Forest cases head to Supreme Court

by Rex Storm, Forest Policy Manager
Associated Oregon Loggers

Forest Roads Case Heads to Supreme Court: On June 25th, the US Supreme Court agreed to review NEDC v. Brown, the damaging 9th Circuit Court of Appeals decision that would subject forest roads in the Northwest states to “point-source” pollution permit regulation under the federal Clean Water Act, with unwanted oversight & control by the Environmental Protection Agency. Forest sector allies nationwide seek to have the Supreme Court overturn the 9th Circuit’s wrongheaded decision, because future EPA regulation of logging roads would be obstructive and unworkable.

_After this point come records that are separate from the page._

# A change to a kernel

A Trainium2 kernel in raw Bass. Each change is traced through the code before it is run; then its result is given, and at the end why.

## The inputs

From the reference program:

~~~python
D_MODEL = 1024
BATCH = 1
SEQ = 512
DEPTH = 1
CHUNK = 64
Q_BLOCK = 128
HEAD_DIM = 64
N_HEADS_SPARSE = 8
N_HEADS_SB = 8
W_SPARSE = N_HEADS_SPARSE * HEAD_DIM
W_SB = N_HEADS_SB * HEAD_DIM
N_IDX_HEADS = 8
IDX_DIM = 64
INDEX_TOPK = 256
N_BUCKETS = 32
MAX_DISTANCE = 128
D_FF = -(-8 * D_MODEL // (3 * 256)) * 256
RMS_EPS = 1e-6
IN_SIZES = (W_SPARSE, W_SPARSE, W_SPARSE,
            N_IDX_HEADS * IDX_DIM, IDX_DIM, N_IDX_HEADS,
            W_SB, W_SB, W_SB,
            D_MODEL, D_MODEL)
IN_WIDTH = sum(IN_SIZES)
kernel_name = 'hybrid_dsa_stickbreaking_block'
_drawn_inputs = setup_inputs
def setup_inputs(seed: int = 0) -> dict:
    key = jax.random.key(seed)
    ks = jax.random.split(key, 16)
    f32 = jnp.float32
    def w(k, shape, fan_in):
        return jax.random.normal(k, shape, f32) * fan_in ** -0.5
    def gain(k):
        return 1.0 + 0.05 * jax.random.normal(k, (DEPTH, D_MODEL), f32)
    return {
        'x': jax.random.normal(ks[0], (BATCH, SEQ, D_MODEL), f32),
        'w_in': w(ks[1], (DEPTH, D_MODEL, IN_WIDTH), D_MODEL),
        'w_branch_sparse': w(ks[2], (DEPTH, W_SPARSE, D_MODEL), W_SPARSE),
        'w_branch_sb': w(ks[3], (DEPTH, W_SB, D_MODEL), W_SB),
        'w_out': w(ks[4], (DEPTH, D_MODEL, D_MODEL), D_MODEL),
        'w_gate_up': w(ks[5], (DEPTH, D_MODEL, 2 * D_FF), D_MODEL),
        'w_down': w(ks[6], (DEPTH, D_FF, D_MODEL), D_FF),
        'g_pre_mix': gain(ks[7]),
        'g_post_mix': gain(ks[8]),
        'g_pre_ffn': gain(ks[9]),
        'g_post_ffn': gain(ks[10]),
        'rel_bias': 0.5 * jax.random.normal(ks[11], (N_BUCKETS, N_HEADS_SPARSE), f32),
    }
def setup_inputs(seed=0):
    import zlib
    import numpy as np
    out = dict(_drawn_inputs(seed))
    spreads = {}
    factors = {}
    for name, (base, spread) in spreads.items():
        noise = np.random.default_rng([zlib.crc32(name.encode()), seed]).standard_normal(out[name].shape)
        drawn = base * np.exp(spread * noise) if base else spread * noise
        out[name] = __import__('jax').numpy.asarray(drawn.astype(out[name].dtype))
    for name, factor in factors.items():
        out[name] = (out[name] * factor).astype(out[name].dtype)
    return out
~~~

Murrelet Suit Attacks State Forests: In June, three environmental groups filed suit in the Portland Federal District Court alleging the OR Dept. of Forestry violates the Endangered Species Act. The lawsuit claims that ODF fails to secure a federal “take permit,” or Habitat Conservation Plan, prior to selling coastal state forest timber sales where the marbled murrelet seabird nests. Alarmingly, ODF enjoined itself by suspending three already-sold timber sales, and cancelled additional proposed sales. Industry intervenors in the case include purchasers, OFIC, DTO and AFRC (AOL a member).

Two Remedies to Roads Case: The US Supreme Court will hear the case in November, with a decision rendered by June 2013. In the meantime, Congress has blocked the EPA from enforcing the Court’s permit regulation, but that block expires Sept. 30, 2012. A one-year extension of the blockage is in an appropriations bill now pending in Congress. Concurrently, the National Alliance of Forest Owners is lobbying Congress for a bill that would amend the Clean Water Act to permanently exempt forest operations from the Act.

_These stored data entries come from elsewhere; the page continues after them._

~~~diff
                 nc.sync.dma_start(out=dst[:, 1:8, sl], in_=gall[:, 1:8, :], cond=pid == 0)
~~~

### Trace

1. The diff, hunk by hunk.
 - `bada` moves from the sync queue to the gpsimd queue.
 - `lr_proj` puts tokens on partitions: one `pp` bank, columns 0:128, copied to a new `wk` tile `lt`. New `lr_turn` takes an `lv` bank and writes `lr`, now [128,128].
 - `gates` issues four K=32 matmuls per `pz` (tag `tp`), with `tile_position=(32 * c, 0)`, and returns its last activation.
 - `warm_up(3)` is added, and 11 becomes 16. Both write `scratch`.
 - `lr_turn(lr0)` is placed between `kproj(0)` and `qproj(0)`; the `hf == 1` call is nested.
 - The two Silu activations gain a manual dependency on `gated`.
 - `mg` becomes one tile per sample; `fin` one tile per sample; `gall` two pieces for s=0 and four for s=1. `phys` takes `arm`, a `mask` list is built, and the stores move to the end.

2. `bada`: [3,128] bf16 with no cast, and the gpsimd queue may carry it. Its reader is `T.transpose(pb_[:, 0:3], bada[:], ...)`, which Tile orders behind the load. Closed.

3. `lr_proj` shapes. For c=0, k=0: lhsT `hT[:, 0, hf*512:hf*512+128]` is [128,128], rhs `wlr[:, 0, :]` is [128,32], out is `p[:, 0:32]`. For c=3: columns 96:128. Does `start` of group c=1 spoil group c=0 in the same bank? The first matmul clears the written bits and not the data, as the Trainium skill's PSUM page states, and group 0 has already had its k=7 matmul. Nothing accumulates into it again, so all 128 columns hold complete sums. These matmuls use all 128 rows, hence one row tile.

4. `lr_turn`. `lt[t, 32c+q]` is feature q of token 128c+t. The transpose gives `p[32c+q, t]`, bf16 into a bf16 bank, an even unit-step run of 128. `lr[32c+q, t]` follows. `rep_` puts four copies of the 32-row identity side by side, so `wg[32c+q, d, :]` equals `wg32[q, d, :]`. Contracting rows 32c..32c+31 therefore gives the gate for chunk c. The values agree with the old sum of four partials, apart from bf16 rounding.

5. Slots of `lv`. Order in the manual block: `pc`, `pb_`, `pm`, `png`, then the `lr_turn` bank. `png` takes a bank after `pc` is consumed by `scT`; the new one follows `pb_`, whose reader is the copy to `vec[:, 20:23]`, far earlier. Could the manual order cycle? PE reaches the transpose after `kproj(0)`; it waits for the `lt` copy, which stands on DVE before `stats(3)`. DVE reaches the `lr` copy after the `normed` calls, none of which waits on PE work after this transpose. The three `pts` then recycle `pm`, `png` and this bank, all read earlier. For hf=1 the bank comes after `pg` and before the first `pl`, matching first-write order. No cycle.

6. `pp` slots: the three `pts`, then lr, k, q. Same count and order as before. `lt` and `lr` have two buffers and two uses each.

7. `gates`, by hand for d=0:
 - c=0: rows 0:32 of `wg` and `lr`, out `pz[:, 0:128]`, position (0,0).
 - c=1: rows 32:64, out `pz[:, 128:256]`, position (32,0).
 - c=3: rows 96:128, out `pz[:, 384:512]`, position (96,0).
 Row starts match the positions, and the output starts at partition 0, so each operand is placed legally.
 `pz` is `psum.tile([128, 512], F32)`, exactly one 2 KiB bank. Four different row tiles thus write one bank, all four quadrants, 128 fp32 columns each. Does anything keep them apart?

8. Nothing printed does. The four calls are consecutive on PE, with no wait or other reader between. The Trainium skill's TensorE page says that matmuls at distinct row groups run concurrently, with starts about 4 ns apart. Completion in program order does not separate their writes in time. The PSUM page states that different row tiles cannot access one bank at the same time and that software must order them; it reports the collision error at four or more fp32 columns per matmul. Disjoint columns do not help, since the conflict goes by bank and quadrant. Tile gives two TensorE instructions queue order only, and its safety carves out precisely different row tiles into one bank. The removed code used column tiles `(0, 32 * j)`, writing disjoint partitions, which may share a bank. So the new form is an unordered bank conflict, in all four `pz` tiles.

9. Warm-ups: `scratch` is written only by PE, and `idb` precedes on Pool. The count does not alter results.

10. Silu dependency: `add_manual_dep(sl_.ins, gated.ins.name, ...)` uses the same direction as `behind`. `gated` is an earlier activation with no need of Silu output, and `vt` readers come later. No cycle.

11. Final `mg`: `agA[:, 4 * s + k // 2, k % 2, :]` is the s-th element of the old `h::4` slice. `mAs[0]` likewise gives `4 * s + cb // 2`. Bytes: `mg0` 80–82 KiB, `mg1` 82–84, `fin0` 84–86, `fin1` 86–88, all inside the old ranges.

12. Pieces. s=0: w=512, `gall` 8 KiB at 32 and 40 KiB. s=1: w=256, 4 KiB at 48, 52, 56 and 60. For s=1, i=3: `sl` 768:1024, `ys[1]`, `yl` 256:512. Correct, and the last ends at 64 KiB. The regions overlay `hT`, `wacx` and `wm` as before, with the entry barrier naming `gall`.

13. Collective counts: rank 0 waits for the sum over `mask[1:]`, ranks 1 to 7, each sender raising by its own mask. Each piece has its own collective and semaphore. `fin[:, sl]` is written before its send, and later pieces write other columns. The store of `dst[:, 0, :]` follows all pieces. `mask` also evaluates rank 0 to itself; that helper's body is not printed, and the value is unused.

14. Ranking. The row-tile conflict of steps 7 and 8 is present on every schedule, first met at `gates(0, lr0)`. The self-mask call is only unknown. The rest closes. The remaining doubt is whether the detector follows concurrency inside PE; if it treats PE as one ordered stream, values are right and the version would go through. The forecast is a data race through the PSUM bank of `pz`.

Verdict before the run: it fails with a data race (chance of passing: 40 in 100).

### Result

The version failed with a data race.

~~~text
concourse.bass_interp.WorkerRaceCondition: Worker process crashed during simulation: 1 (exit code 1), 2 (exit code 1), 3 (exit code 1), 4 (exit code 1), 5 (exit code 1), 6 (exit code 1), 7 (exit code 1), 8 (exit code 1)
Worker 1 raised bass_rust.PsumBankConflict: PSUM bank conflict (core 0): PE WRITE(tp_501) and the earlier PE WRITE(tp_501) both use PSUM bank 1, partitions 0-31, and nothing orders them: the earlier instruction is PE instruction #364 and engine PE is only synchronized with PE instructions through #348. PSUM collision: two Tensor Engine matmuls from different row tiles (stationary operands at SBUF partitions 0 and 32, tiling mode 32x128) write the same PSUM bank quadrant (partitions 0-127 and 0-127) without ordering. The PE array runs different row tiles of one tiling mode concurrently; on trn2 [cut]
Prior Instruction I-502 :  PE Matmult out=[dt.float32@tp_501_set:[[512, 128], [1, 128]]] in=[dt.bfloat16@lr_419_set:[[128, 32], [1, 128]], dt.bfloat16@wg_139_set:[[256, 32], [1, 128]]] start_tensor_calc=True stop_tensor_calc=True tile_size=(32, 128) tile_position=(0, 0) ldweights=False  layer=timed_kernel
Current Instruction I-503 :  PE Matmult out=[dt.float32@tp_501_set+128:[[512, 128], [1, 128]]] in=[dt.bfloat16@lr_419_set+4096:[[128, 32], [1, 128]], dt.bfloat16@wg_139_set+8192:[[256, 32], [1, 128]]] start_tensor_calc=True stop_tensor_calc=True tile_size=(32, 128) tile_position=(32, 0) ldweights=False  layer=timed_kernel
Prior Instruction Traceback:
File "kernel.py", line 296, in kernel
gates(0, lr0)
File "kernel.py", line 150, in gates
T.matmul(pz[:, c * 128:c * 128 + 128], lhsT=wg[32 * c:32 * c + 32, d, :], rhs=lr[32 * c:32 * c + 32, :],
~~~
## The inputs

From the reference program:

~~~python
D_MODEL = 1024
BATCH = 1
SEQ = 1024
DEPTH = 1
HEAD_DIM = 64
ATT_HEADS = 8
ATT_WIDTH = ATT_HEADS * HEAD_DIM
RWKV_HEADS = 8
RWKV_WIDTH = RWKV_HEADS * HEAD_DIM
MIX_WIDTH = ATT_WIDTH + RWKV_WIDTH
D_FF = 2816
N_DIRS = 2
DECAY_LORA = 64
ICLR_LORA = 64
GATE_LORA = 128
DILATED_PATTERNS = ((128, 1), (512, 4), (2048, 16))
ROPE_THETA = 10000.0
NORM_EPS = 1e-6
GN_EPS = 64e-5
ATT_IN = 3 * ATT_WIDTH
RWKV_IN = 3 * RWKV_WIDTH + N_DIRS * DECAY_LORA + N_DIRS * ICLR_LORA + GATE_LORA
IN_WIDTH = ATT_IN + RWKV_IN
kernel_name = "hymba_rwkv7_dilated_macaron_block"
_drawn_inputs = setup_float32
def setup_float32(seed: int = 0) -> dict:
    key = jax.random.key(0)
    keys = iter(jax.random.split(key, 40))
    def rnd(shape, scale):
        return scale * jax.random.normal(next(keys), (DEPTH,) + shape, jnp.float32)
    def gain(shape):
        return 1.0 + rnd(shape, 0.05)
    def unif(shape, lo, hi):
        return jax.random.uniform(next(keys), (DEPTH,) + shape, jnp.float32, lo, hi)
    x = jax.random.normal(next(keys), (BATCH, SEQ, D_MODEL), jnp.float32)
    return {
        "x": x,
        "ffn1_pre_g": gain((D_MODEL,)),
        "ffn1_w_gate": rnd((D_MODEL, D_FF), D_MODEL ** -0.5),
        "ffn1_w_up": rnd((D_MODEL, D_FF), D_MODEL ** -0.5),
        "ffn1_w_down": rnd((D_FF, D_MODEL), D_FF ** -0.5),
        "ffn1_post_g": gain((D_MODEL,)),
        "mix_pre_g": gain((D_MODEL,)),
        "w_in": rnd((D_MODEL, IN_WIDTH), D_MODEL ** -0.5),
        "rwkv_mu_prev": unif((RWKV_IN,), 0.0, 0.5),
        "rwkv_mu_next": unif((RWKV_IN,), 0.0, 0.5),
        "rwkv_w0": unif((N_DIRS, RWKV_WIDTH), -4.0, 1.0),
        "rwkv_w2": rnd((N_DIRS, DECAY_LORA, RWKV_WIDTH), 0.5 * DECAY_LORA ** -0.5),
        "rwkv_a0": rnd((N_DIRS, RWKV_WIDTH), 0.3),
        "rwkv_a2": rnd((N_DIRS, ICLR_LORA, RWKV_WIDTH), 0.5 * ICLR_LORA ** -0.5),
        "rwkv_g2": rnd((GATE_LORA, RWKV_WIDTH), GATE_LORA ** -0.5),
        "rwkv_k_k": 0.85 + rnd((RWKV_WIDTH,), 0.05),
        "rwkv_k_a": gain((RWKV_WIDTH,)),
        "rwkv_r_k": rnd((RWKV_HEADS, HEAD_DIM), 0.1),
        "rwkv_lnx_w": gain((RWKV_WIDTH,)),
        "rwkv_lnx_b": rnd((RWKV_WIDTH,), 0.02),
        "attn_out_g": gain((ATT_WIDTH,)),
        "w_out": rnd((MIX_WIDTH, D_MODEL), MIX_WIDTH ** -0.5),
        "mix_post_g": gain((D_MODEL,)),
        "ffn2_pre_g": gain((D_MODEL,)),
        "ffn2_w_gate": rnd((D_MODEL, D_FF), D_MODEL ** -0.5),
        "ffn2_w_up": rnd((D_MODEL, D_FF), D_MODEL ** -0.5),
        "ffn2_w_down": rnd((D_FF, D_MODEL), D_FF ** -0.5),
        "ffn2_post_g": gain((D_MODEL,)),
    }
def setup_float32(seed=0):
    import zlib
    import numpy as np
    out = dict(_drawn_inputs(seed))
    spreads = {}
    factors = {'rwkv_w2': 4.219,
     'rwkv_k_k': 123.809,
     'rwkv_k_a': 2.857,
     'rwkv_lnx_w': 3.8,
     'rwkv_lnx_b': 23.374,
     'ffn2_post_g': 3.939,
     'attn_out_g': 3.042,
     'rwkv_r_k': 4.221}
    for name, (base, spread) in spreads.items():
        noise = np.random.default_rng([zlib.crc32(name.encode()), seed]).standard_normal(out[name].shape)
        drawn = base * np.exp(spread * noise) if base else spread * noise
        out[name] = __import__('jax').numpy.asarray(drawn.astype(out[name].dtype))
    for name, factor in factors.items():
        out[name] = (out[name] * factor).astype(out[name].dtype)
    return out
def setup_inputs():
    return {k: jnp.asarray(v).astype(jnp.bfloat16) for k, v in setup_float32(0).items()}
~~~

Feds Steal Negligent Fire Settlement: Sierra Pacific Industries in July agreed to settle an unprecedented lawsuit filed by the US Forest Service in N. California—which claimed the 2007 Moonlight Fire started on private forestland and damaged 65,000 acres of the Plumas and Lassen national forests. SP denied full liability for federal property and firefighting damages, despite agreeing to a settlement paying nearly $50 million and 22,500 acres of land deeded to the Forest Service. Federal prosecutors claimed the fire started from illegal operations on a red-flag warning day. Potential liability ramifications and defensive strategies are being explored by attorneys for state forestry agencies and timberland owners across the West, including Oregon.